A small animalivorous mammal from the Paleogene of South America and the ancestral dental pattern of South American metatherians
摘要
“Peradectoids” are among the most discussed extinct metatherians, primarily due to their uncertain affinities. Among South American localities, the Itaboraí Basin (late Paleocene-early Eocene), southeastern Brazil, preserves a minimum of five genera and seven species of putative “peradectoids”. Among them, a small-sized taxon, Lonchotrigonatus osvaldoi gen. et sp. nov., is described based on dental features. A phylogenetic analysis recovered it, other Itaboraí “peradectoids” (Bergqvistherium and Procaroloameghinia), and the Australian Archaeonothos within a clade, here informally named the southern peradectoid clade. These taxa did not form a clade with Peradectidae, which was also not recovered as a clade.
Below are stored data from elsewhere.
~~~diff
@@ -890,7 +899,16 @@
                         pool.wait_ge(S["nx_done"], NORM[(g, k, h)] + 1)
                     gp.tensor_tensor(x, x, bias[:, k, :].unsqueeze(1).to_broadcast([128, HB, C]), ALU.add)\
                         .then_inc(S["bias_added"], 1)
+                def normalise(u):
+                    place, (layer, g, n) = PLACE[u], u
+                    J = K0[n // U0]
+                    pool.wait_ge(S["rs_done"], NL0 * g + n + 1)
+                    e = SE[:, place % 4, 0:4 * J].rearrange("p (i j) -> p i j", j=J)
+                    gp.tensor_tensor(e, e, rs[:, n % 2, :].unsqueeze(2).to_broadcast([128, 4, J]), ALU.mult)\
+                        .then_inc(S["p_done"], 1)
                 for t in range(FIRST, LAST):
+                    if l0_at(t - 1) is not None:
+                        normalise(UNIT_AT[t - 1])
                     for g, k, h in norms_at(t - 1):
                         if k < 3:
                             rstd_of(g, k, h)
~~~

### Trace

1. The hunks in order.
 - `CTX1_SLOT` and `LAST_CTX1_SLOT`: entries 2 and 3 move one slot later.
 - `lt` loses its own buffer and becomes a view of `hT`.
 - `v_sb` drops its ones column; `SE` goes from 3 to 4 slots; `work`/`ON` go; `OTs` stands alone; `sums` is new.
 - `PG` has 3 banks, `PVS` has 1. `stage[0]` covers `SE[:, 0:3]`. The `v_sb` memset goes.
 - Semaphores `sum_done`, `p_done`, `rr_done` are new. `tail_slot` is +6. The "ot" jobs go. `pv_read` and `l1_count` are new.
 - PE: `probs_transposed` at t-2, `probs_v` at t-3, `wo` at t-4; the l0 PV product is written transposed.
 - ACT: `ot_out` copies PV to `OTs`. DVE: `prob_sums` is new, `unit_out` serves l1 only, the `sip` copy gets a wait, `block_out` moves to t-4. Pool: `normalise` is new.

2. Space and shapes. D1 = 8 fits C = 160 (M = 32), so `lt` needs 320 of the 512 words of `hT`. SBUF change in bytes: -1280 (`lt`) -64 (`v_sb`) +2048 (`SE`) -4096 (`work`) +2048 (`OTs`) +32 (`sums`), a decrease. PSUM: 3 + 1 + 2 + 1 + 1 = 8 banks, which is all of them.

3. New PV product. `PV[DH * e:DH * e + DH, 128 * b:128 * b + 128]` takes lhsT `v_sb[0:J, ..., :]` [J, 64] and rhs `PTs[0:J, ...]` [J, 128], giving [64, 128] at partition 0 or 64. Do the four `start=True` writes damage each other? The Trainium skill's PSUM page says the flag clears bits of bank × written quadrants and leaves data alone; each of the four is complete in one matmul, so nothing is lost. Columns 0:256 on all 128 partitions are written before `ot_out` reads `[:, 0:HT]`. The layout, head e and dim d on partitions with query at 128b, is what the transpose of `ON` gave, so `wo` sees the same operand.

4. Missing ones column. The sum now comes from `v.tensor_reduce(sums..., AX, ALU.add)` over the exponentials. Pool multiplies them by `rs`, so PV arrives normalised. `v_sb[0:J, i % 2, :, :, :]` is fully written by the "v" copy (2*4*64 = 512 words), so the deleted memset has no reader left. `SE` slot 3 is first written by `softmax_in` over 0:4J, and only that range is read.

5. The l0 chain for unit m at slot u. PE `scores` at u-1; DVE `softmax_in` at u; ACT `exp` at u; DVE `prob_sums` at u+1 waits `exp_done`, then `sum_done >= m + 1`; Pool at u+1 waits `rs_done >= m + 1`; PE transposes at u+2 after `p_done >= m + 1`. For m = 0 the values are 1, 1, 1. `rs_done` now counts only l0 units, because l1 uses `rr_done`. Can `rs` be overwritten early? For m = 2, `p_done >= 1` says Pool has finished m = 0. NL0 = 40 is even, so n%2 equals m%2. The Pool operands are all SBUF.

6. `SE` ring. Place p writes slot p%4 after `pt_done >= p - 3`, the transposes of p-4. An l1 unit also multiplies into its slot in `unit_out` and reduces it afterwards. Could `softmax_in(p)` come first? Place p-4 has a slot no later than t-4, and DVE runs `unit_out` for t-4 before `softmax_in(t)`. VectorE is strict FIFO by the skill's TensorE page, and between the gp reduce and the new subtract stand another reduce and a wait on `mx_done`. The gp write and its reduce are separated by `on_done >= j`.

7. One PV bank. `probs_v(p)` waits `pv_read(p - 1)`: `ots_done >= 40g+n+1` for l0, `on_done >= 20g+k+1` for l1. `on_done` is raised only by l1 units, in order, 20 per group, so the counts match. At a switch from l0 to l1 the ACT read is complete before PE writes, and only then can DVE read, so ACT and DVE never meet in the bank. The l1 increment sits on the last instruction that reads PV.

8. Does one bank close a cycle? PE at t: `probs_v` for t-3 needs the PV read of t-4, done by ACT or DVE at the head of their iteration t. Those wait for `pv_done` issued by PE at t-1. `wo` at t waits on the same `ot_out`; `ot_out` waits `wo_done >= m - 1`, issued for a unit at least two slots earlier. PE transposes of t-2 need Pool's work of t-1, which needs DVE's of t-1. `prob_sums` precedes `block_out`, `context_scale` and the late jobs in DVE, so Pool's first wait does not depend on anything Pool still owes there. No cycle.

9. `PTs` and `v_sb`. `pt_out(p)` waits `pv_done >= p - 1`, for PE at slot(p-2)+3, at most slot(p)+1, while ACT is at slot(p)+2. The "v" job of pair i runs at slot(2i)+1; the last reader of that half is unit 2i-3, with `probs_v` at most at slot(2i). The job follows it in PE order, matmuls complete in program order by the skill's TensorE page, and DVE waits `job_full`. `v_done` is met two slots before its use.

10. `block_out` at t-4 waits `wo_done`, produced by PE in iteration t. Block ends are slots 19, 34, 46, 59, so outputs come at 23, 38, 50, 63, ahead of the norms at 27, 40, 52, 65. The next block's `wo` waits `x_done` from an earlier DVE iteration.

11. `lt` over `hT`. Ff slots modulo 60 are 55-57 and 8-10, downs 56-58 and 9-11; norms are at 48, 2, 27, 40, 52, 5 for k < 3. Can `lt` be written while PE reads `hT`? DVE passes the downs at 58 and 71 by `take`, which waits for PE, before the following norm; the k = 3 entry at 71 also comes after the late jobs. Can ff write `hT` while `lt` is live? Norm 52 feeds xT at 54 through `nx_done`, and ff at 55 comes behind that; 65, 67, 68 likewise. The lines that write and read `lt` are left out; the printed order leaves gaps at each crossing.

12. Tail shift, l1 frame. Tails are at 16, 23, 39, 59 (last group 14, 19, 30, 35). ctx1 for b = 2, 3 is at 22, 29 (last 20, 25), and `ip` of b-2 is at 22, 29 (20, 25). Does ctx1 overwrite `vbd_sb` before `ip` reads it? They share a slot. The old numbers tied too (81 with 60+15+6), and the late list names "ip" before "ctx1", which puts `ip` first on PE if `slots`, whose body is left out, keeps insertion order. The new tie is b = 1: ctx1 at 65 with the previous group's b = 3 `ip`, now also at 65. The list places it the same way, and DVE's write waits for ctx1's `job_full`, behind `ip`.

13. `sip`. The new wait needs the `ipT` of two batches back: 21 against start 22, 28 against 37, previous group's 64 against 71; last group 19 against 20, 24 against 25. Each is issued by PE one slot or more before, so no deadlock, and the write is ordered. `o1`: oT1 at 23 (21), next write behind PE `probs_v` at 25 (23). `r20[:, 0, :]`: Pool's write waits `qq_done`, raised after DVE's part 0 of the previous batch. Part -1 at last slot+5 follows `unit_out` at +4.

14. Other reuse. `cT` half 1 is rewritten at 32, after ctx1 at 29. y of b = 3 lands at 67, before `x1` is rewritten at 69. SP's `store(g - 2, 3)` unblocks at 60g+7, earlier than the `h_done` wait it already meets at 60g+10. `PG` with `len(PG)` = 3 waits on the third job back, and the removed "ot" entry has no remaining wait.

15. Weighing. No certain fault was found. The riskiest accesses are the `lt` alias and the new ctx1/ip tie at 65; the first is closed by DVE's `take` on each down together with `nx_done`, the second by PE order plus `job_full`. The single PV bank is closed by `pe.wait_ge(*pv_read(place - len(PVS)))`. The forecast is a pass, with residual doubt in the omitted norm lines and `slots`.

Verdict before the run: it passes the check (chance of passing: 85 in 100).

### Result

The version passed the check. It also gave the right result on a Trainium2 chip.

The analysis suggests a late Campanian maximum origin for the clade comprising Peradectidae and Sudameridelphia. The cf. “Peradectes” austrinum from Tiupampa has a similar dental pattern to the ancestral lineage of Sudameridelphia, with the latter evolving from a common ancestor with a broad stylar shelf, straight centrocrista, and subequal paracone and metacone. Southern peradectoids share more dental features with notometatherians such as “herpetotheriids” than with northern “peradectoids”. Multiple South American clades comprise the early Eocene Australian fauna from Tingamarra. The early southern peradectoids occupied the role of generalized faunivores (insectivores-carnivores), especially at Itaboraí and Tingamarra, with Lonchotrigonatus and Archaeonothos as small-sized predators.